Being among kids is great for the joy supply, since kids can generate joy like oceans generate waves. When they’re infants, they can distill joy right out of the air, just by lying there and looking around. As they get older though, the process gets complicated by the many and various artificial joys that now await us all at birth. 

By the time modern infants are fully grown, they have encountered most of the complex array of add-ons that comprise civilized life nowadays, and if they have been so inclined - and so permitted - they have learned to look out, learned what to look out for, learned to be selective in their joys.  They know by now that natural joy is unalloyed.

Artificial joy can be fun - it can be fast, sweet and intoxicating - but being volatile and otherwise unstable, sooner or later it vaporizes or decays, often leaving a sticky, troublesome residue. If, out of one habit or another, your life tends more and more in that direction, the gooey result can in time leave you with a frown beyond understanding.

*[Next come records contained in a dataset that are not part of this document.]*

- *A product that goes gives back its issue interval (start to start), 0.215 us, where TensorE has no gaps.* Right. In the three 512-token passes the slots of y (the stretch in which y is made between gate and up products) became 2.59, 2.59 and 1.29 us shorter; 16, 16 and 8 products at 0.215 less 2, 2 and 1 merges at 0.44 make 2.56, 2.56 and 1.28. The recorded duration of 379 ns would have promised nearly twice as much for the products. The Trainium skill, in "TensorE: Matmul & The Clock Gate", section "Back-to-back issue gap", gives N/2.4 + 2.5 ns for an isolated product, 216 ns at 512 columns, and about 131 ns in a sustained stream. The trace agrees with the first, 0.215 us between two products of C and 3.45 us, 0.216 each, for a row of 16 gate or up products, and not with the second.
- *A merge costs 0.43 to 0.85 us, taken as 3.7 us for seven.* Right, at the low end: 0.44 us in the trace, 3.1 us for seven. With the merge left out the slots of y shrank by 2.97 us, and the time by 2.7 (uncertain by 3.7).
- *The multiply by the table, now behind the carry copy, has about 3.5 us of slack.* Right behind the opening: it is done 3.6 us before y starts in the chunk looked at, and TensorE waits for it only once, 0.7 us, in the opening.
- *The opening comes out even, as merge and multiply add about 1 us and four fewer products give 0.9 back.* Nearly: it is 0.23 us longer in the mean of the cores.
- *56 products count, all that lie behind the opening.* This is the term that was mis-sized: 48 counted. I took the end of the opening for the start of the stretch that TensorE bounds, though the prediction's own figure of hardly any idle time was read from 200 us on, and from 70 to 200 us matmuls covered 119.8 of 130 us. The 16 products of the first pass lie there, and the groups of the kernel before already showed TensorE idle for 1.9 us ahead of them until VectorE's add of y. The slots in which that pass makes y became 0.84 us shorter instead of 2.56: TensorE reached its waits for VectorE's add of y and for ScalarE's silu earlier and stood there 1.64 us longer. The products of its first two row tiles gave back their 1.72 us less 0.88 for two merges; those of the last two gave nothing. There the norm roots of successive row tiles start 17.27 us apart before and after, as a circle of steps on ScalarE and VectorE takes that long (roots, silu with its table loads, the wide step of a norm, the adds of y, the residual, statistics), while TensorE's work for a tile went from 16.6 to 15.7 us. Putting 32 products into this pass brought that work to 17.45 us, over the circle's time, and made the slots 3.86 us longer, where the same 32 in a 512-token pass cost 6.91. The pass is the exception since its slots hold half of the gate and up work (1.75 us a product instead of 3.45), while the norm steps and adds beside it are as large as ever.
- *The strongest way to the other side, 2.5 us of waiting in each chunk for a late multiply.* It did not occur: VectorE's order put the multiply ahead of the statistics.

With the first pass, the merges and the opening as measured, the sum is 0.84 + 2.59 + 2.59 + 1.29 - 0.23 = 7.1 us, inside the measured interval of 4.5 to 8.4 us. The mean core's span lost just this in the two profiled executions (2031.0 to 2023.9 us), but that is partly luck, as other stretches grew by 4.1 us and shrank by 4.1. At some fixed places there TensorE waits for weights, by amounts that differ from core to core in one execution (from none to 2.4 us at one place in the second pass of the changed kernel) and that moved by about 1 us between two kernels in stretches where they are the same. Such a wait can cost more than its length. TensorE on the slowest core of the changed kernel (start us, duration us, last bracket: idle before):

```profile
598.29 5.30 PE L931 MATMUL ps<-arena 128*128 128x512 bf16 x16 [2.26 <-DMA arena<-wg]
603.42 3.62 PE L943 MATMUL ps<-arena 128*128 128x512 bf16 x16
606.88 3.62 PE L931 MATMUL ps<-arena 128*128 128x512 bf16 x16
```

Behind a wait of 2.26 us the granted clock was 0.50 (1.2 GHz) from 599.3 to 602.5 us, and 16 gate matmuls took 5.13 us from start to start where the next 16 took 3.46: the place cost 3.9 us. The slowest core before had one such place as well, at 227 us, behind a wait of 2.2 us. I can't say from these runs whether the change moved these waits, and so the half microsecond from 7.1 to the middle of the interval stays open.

One big trick in modern life is to hold on to, honor and maintain the continuous you, your living source of pure joy, the kind you were born with, that smiled you as an infant.


Monday, June 09, 2014


JOURNAL ENTRY, December 2007

Yesterday Kaya and I went out to trim the plum tree. I got the ladder, saws and pruning shears; Kaya, nearly 7, likes the wheelbarrow, so she was in charge of that. The plan was, as I trimmed the small branches from the plum tree, Kaya would take them, clip them down to manageable size and put them in the wheelbarrow; when it was full, she would wheel the twigs over to the garden and dump them beside the compost pile.

So there we were-- I up on the ladder among the bare plum branches and Kaya standing beside the wheelbarrow with everything -- ready to go, but it seemed to seem to Kaya that something wasn't quite right, some essential was missing -- she realized what it was, ran into the house and came back out a few seconds later carrying her toy mouse, which she placed just where it belonged in the wheelbarrow. Now everything was ready.

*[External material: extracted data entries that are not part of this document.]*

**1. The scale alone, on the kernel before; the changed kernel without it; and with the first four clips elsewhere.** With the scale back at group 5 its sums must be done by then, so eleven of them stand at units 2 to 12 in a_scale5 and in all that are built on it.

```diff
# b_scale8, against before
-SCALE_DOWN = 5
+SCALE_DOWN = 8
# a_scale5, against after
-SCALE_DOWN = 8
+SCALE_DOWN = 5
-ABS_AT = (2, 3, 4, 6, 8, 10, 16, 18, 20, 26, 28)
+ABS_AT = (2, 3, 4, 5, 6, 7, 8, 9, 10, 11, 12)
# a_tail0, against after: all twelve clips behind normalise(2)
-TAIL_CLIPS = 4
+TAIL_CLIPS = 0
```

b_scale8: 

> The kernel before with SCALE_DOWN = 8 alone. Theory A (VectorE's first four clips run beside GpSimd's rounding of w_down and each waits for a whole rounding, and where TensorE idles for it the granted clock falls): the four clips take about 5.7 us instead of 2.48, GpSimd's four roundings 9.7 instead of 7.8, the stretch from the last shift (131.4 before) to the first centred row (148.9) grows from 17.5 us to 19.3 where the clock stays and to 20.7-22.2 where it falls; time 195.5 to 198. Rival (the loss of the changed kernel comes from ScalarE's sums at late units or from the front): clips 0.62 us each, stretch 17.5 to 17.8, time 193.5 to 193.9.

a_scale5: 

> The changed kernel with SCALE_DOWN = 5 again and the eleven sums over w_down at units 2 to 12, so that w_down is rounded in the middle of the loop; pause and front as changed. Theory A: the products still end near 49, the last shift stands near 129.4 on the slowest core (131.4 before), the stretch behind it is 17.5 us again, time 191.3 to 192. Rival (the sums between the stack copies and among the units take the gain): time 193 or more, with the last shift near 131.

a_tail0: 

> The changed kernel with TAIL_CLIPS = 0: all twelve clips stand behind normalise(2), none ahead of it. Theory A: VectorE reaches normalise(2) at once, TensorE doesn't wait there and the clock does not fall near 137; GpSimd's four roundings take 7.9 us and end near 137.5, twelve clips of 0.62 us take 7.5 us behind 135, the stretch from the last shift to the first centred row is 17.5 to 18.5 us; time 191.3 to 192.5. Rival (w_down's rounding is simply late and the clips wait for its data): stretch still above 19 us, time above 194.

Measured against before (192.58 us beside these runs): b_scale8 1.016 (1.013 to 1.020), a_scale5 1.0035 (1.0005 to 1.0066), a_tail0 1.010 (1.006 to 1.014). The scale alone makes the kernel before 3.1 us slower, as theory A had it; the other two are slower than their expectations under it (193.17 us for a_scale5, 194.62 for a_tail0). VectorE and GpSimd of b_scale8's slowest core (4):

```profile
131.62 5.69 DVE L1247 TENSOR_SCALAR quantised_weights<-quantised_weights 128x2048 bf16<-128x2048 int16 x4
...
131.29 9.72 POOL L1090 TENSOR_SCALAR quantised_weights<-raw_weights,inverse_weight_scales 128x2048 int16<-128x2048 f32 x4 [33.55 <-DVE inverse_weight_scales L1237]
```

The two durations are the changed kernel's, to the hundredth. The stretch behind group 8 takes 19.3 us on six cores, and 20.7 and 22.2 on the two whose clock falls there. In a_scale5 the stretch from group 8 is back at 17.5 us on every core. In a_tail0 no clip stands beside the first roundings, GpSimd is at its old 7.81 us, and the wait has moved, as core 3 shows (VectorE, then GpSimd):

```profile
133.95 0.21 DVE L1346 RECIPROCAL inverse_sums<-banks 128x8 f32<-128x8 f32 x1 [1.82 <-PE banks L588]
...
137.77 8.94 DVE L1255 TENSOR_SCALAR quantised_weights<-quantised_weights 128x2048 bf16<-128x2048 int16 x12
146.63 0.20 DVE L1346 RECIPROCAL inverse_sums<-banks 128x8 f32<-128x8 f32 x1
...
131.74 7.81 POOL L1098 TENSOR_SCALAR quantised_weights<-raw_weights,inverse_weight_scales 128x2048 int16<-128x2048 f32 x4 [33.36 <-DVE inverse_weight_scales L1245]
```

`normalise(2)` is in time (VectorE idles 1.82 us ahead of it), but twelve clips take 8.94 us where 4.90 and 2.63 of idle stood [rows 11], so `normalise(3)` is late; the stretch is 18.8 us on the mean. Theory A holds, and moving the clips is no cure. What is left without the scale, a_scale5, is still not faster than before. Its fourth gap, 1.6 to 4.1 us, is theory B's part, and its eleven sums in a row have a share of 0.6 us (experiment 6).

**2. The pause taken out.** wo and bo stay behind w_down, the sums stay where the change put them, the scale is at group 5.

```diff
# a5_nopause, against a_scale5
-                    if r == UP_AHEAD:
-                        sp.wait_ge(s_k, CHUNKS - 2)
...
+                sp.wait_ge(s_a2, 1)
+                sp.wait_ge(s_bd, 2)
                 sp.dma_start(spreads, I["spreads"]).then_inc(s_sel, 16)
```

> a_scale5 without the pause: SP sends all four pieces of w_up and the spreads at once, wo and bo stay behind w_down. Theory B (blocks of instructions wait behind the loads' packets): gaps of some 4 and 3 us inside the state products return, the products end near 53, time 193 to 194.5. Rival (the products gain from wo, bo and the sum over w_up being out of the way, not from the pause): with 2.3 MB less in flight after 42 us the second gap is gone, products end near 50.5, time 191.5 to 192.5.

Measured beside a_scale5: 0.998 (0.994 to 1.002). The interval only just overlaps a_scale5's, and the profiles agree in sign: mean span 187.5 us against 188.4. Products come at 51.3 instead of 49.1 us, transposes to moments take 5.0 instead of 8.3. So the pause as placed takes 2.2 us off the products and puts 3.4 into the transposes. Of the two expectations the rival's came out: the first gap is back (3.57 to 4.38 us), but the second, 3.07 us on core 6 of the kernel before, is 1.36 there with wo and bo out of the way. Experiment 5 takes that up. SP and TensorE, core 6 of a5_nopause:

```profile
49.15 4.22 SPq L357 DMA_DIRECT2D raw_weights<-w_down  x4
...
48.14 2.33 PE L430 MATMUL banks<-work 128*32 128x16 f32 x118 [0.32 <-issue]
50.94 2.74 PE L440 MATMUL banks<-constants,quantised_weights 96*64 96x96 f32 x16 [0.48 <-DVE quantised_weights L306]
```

But all plans carry seeds of change. As Kaya was doing her part with the plum twigs, she suddenly had an even better idea than our original one: she began to use the just-right pieces to build a fine house in the wheelbarrow for her mouse to live in, using the larger twigs for the frame and the smaller ones for the roof, with some nice roundish green leaves as shingles against the rain and snow, and who was I to object, from such a way-up-in-a-plum-tree perspective? From my view as material supplier, though the process was slowed by this radical redirection, the new architecture was attractive and functional. When the structure was completed it was getting dark, the plum tree had been trimmed - a little bit, anyway - the mouse was snug in the aptly named Wheelbarrow Mousehouse and it was time for night.

We're always asking heaven for more time, aren't we-- and there it is in front of us all along, right where we wanted it.

Thursday, June 05, 2014


WHAT IS HOLY IS THE WILD

All the deep, true feeling that kids feel fully and naturally when they go into a forest, to any wild place: it is a wild feeling, true and familiar as hunger. It elicits the heights of spirit, for above all it is holy. It embodies the sacred. We know this in our natural selves.

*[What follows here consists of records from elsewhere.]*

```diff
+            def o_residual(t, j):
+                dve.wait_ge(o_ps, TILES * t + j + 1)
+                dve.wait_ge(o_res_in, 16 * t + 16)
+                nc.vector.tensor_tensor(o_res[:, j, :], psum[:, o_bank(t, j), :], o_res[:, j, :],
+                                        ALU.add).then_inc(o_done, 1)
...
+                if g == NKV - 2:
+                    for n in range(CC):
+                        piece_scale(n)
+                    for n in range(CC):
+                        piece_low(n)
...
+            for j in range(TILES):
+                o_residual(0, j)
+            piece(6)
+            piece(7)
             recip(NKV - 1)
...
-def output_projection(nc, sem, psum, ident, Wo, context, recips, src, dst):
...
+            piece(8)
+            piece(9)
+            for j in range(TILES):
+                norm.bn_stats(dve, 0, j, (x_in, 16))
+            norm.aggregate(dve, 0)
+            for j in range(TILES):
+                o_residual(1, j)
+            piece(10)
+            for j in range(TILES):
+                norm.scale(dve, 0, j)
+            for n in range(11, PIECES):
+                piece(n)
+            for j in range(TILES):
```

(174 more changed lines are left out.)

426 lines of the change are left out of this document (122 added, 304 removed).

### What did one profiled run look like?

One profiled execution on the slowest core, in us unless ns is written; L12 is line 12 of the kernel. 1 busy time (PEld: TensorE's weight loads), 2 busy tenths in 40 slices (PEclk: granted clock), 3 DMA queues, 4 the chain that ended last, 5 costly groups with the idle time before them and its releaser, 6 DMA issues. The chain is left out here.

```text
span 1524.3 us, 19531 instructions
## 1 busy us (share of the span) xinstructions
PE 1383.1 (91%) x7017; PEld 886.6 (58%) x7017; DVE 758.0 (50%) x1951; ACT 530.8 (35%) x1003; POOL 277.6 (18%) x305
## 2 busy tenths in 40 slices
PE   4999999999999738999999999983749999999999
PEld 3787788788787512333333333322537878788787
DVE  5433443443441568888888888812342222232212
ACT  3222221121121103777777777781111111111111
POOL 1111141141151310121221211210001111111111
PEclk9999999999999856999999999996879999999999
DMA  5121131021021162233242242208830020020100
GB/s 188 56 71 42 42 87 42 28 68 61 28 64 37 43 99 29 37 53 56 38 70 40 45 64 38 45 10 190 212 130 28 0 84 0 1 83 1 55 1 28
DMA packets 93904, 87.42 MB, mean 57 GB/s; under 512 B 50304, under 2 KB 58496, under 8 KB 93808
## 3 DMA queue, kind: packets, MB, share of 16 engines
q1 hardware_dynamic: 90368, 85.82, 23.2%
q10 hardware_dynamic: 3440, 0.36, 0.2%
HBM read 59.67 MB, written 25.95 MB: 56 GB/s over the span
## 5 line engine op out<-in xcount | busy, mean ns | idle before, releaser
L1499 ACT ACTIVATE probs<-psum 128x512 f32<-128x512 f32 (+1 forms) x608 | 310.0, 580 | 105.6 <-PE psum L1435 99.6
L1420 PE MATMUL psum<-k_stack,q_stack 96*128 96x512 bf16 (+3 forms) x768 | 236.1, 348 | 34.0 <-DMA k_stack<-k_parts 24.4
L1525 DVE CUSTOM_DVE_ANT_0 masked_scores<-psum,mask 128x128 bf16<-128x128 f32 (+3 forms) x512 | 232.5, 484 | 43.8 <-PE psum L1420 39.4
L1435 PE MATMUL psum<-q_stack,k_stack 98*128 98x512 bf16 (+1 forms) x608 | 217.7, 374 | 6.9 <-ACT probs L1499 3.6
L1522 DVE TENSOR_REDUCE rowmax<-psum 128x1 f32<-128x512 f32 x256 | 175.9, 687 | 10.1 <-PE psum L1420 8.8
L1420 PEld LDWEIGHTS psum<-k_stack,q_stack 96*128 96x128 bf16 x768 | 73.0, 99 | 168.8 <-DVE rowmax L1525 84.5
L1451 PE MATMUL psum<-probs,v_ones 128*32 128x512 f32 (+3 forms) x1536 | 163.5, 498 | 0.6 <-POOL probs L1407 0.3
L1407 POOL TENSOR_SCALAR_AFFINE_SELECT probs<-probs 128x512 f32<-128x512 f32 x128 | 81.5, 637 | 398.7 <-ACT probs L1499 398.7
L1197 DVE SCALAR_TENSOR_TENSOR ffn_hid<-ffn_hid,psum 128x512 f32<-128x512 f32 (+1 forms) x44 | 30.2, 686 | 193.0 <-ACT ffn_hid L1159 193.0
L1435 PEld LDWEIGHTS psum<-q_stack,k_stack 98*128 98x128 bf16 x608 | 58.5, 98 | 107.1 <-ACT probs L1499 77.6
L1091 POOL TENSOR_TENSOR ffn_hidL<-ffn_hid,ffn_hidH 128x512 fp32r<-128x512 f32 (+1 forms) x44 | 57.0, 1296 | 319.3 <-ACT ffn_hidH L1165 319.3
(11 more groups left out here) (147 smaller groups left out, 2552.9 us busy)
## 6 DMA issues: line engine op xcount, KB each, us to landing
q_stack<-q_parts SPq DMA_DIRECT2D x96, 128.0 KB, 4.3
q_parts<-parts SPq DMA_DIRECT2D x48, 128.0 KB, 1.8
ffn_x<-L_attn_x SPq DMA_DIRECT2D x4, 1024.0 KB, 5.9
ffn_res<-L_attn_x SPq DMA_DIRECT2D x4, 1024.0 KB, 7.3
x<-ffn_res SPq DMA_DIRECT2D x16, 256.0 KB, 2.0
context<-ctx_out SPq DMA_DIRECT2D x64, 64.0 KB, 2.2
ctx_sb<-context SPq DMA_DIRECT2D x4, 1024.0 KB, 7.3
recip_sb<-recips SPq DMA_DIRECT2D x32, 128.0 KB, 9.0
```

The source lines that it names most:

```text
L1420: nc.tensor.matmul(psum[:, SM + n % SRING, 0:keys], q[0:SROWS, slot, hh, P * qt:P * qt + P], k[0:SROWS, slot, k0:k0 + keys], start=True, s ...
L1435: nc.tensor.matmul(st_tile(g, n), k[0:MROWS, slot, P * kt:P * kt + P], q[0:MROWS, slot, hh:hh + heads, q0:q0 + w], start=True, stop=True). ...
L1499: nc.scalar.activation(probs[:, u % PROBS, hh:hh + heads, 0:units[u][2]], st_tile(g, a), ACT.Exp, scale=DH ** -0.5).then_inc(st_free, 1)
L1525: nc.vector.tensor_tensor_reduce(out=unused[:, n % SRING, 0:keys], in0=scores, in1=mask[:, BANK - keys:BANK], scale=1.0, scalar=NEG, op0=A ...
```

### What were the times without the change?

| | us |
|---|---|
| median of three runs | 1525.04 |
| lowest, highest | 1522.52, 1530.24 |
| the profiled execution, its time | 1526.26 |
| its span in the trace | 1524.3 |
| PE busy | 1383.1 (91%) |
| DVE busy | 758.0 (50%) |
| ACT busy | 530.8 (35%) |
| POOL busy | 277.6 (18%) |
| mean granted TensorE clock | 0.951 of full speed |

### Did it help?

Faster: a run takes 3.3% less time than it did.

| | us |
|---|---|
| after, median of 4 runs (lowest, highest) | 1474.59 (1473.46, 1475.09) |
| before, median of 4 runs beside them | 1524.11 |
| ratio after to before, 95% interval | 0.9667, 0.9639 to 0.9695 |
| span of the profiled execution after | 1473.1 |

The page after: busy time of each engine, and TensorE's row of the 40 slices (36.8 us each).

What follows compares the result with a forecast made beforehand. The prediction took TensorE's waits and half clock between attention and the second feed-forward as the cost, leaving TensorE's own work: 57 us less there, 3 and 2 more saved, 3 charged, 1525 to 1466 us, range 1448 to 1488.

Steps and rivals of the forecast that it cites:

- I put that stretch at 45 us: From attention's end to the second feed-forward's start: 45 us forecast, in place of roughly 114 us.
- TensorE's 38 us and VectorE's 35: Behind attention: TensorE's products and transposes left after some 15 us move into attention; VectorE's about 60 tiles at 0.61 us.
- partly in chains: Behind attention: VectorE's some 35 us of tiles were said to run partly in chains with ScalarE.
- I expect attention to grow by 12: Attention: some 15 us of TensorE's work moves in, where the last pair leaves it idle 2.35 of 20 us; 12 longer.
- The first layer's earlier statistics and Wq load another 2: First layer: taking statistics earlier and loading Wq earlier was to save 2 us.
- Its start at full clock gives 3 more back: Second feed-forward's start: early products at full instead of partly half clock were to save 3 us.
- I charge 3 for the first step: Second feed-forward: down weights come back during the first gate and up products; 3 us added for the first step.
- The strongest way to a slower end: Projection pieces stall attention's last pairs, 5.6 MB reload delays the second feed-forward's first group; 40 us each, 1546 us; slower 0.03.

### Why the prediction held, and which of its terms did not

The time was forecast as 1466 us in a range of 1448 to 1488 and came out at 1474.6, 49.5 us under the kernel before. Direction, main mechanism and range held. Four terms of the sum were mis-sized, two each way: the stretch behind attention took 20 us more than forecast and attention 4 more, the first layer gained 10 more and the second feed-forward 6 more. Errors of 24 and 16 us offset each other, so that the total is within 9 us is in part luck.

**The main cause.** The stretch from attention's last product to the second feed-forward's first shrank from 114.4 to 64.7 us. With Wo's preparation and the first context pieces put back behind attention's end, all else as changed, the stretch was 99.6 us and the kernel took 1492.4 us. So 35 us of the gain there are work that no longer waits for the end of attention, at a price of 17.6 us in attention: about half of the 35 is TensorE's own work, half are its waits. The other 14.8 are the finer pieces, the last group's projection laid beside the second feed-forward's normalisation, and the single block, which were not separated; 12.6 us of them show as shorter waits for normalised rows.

For what is holy is the wild; what we call our spirit is the wild in us. Even our cultural manifestations are wild and earnest yearnings to bring the wild into social presence, such as for community, companionship, progeny and fulfillment; the cultural trappings, from creative to monolithic, are collective efforts to organize and externalize the fruits of wild passion...

All these things are there in force each I time go into the forest around, the mountains above, even into my garden, and there behold leaves pushing bright up from the dark plain ground, stems reaching, reachers climbing toward the sun of their own desire, sprouts pushing up and seeking their inborn heights in power and nourishment they spin from nothing but earth and its companions...

What could be closer than these things to the true yearnings of the heart, that beats its solo rhythm in this world, that like ourselves stems directly from the source, that is no citizen, needs no passport, depends upon no government... Like the seeds, we are each our own, self contained, accepting no more than we surrender.